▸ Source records
· · ·

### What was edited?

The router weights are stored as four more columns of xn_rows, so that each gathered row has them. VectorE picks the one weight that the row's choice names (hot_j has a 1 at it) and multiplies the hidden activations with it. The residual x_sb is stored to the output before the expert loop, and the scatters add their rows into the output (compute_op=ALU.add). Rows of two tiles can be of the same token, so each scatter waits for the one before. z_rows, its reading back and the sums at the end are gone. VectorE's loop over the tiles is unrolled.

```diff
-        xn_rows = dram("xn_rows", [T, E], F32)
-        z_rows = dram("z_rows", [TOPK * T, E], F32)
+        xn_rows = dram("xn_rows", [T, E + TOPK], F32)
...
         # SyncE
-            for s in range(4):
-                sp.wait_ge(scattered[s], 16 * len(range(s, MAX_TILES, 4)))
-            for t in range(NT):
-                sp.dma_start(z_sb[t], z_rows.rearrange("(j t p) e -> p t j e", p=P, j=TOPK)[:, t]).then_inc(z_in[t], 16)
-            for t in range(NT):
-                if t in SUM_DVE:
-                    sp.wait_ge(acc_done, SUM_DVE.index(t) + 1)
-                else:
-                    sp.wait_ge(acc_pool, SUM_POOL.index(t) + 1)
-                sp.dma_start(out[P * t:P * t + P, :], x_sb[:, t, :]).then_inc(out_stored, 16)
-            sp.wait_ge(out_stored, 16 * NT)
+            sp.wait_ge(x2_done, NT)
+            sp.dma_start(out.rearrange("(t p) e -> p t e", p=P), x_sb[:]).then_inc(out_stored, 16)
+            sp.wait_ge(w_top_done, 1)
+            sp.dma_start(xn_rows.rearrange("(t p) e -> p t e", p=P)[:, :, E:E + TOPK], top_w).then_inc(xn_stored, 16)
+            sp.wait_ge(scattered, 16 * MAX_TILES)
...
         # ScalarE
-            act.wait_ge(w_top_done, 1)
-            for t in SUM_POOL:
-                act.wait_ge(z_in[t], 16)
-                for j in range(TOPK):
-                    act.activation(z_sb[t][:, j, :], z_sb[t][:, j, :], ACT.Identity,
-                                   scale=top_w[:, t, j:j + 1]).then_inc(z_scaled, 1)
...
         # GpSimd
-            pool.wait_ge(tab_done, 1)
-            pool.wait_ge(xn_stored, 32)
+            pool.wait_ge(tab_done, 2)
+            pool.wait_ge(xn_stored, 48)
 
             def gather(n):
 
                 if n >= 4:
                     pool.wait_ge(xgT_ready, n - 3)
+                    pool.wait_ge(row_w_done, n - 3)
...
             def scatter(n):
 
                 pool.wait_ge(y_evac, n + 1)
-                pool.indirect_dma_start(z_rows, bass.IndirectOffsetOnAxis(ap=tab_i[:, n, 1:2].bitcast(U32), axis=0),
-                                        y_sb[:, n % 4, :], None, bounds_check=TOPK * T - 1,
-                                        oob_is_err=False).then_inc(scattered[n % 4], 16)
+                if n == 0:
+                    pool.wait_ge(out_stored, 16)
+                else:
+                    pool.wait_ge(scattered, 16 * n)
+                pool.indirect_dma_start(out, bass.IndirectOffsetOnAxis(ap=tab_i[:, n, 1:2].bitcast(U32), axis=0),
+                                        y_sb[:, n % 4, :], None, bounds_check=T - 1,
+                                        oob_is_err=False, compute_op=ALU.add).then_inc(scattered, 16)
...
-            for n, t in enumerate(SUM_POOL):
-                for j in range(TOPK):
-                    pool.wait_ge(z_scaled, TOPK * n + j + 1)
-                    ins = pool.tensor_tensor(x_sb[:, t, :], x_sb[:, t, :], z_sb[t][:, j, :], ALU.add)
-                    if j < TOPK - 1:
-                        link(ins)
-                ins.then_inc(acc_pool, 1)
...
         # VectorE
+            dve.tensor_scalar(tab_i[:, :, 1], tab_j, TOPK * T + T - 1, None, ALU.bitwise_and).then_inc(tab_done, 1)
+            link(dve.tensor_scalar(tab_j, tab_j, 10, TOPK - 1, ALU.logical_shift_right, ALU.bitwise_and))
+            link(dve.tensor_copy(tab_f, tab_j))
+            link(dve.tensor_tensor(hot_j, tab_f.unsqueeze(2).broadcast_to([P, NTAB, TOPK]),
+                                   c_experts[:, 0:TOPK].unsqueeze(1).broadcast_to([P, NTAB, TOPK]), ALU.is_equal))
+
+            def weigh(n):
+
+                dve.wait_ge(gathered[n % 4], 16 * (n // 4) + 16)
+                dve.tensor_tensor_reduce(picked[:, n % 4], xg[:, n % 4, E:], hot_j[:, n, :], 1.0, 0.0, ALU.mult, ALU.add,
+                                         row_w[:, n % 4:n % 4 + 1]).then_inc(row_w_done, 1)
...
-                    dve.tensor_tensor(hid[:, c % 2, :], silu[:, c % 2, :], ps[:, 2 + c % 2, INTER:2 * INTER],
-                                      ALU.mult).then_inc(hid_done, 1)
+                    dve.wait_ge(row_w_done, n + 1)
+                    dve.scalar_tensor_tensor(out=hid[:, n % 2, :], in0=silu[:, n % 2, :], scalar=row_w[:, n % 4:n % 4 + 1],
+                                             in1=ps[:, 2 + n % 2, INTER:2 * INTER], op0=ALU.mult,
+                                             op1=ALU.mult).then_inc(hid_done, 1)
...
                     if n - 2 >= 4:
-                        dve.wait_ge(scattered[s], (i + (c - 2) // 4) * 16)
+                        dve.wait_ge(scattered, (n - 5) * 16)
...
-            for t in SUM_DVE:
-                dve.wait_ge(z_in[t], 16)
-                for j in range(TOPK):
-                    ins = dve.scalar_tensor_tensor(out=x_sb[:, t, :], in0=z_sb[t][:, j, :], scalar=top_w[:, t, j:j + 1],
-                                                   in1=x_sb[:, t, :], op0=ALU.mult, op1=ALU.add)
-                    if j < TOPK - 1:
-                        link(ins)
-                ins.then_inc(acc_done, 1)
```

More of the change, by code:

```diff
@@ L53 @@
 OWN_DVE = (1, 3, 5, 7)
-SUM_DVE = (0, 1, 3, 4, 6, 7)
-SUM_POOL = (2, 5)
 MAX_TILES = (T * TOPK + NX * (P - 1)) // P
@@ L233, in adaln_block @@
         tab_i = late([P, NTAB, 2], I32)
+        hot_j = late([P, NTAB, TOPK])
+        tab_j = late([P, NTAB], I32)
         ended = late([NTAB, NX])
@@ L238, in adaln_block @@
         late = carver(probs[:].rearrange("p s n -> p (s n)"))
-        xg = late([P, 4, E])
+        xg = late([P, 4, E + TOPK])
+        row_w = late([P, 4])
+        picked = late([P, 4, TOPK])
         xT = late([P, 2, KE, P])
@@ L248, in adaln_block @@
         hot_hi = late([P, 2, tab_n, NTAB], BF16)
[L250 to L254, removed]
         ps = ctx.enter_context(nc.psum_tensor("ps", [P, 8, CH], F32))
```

· · ·

▸ DESCRIPTION OF THE TASK
Find every line in the records that uses the string "VectorE", then copy it.

▸ REPLY
The router weights are stored as four more columns of xn_rows, so that each gathered row has them. VectorE picks the one weight that the row's choice names (hot_j has a 1 at it) and multiplies the hidden activations with it. The residual x_sb is stored to the output before the expert loop, and the scatters add their rows into the output (compute_op=ALU.add). Rows of two tiles can be of the same token, so each scatter waits for the one before. z_rows, its reading back and the sums at the end are gone. VectorE's loop over the tiles is unrolled.
         # VectorE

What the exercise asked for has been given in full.